» **Work required**
Transcribe the line containing "k, k.base, WORK" and every line after it, exactly, through the end of the records.

───── Records ─────

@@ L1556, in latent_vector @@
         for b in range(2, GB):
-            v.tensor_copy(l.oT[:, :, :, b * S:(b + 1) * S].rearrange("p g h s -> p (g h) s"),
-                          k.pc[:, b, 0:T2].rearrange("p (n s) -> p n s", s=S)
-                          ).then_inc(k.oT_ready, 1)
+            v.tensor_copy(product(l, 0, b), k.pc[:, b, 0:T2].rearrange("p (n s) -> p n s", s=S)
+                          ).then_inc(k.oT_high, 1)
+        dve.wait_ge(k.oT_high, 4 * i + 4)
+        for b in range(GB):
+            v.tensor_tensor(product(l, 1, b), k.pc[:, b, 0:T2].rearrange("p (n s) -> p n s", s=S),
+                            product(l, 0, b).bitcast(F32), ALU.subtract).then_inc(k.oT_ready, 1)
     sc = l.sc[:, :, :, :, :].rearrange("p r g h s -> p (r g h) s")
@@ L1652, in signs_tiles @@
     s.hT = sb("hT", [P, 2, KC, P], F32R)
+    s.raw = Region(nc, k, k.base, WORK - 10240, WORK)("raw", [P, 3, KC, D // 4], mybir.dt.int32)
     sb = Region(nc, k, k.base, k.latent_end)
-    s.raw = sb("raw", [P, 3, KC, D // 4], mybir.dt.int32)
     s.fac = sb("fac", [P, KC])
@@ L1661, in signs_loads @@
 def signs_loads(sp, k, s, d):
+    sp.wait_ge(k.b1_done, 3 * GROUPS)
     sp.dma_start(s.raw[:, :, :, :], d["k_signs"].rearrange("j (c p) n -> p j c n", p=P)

─────

» **Reply to the task**
+    s.raw = Region(nc, k, k.base, WORK - 10240, WORK)("raw", [P, 3, KC, D // 4], mybir.dt.int32)
     sb = Region(nc, k, k.base, k.latent_end)
-    s.raw = sb("raw", [P, 3, KC, D // 4], mybir.dt.int32)
     s.fac = sb("fac", [P, KC])
@@ L1661, in signs_loads @@
 def signs_loads(sp, k, s, d):
+    sp.wait_ge(k.b1_done, 3 * GROUPS)
     sp.dma_start(s.raw[:, :, :, :], d["k_signs"].rearrange("j (c p) n -> p j c n", p=P)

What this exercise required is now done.